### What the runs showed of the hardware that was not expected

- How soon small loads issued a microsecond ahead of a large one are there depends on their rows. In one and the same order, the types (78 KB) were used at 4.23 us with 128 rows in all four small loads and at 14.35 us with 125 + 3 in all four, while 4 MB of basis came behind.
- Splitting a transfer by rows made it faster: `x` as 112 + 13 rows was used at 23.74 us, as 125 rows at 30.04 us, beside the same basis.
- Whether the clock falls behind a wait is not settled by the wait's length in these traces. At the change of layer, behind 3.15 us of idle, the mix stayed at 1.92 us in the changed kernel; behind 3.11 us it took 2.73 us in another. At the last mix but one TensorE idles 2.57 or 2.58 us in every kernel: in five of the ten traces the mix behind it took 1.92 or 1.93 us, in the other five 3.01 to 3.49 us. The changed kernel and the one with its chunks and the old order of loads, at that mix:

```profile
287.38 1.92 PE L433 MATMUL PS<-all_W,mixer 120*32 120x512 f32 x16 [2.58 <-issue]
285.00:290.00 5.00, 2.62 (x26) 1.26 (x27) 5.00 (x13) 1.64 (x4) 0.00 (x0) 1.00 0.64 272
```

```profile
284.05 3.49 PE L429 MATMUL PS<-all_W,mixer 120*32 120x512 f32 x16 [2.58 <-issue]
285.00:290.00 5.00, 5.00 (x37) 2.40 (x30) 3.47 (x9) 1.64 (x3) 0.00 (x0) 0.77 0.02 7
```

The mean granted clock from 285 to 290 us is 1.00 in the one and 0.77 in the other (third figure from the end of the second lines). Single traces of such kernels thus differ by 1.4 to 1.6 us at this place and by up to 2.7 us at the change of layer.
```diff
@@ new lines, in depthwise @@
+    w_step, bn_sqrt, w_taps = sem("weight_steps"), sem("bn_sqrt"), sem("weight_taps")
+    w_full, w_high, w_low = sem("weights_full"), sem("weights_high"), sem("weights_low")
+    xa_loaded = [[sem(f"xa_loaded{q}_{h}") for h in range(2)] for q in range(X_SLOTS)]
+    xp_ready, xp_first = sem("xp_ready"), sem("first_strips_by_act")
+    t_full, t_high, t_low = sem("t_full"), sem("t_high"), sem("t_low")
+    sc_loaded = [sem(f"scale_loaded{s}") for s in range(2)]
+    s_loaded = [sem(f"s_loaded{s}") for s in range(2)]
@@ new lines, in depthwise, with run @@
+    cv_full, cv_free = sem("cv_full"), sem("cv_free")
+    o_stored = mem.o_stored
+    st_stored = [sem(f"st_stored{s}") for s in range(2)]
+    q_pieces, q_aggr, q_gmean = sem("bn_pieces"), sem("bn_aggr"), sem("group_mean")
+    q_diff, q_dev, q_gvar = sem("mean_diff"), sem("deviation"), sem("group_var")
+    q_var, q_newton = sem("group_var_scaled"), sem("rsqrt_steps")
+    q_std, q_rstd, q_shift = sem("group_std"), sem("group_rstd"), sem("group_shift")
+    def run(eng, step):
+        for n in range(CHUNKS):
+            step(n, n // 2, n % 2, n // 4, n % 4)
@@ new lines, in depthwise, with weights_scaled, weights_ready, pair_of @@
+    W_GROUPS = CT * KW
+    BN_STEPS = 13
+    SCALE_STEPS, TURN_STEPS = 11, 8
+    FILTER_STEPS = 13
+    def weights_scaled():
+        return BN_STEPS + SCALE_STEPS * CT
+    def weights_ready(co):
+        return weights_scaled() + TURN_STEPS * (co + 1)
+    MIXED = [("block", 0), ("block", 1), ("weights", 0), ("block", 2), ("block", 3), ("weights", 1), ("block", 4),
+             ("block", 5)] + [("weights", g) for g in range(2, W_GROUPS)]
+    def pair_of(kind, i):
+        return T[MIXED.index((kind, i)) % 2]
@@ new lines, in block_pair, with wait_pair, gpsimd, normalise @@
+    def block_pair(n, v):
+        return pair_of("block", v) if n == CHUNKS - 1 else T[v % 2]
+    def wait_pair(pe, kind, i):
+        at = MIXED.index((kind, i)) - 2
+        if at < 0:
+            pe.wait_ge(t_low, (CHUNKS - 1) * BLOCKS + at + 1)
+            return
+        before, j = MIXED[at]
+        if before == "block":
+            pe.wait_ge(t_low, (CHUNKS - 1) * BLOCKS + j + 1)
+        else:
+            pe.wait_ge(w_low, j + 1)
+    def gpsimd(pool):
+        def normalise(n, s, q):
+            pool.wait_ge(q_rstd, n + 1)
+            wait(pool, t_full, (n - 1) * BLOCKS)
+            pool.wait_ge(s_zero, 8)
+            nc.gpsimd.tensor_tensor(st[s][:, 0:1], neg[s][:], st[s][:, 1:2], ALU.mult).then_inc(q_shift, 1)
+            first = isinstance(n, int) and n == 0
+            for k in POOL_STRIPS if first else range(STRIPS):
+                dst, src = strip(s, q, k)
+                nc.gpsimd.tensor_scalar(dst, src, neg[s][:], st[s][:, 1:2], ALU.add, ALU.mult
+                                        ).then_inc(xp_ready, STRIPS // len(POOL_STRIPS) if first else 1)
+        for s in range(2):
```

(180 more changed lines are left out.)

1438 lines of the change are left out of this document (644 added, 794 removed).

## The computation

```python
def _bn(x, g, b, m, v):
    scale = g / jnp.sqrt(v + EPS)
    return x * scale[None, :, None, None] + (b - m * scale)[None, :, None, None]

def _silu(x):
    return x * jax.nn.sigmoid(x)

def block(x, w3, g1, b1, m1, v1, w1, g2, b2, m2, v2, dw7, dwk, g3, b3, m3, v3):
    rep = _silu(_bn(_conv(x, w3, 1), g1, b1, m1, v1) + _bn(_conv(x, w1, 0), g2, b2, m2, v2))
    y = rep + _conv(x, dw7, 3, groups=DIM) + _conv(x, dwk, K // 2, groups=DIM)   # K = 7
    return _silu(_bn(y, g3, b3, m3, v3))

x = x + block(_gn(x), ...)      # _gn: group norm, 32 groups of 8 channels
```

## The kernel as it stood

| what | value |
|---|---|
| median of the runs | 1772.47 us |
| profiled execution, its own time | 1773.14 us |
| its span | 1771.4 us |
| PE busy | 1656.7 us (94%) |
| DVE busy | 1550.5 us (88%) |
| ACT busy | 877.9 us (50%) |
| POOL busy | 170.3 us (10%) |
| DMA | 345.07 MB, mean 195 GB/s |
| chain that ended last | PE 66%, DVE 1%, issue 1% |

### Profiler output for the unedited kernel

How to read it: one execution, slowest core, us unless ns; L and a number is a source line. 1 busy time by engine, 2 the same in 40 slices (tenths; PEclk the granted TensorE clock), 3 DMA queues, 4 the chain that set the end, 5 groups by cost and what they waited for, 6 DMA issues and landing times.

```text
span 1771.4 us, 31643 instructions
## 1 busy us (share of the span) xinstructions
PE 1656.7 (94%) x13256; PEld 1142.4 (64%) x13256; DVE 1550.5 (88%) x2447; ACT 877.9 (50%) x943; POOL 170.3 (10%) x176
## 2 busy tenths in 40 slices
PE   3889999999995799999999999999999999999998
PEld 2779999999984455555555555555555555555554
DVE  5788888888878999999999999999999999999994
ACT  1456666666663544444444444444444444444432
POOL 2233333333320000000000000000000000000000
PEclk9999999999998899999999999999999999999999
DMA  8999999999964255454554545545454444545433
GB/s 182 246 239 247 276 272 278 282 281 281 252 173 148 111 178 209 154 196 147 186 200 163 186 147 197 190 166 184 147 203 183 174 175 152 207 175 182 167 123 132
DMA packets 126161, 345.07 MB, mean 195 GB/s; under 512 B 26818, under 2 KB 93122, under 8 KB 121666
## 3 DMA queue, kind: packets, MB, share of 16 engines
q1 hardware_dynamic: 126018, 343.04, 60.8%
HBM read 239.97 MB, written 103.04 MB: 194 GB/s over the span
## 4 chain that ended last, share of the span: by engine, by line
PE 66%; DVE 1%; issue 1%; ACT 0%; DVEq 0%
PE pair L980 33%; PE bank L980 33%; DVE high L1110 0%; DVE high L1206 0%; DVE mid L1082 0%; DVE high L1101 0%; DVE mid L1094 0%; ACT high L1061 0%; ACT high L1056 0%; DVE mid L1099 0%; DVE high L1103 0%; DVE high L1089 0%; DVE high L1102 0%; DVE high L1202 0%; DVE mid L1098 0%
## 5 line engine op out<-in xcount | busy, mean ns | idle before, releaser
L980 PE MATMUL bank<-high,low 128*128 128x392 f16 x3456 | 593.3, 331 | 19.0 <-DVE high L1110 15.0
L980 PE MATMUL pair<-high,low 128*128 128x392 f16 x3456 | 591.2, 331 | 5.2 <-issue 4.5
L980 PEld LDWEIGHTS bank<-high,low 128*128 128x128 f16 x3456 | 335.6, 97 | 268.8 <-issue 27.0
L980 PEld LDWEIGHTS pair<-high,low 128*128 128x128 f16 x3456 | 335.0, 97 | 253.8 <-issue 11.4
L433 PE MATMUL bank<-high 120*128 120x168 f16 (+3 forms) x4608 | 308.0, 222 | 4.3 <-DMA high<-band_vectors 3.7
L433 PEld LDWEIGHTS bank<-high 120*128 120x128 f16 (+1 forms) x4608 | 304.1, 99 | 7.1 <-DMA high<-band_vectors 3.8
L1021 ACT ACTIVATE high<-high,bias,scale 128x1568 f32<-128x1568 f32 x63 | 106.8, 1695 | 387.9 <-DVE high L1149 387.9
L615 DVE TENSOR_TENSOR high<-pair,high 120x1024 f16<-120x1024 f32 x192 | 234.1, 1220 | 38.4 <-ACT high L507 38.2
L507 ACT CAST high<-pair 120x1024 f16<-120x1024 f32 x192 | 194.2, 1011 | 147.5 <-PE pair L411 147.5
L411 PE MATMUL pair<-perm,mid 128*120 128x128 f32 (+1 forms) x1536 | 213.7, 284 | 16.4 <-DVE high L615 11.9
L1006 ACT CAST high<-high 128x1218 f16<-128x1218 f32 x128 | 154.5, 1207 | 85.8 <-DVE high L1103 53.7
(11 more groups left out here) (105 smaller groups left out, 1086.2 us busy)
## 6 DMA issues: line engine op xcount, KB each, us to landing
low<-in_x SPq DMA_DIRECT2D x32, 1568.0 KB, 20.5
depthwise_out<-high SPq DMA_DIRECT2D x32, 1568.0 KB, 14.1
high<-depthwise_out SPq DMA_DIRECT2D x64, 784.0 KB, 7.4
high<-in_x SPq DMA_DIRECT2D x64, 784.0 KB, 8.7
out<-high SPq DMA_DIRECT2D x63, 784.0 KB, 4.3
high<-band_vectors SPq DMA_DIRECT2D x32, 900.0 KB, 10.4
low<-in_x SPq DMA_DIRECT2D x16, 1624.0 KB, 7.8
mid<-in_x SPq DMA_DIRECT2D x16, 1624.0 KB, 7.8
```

• What you need to do: Gather up every line from the listing above in which the word "kind" occurs.

• Result:
+    def pair_of(kind, i):
+        return T[MIXED.index((kind, i)) % 2]
+    def wait_pair(pe, kind, i):
+        at = MIXED.index((kind, i)) - 2
## 3 DMA queue, kind: packets, MB, share of 16 engines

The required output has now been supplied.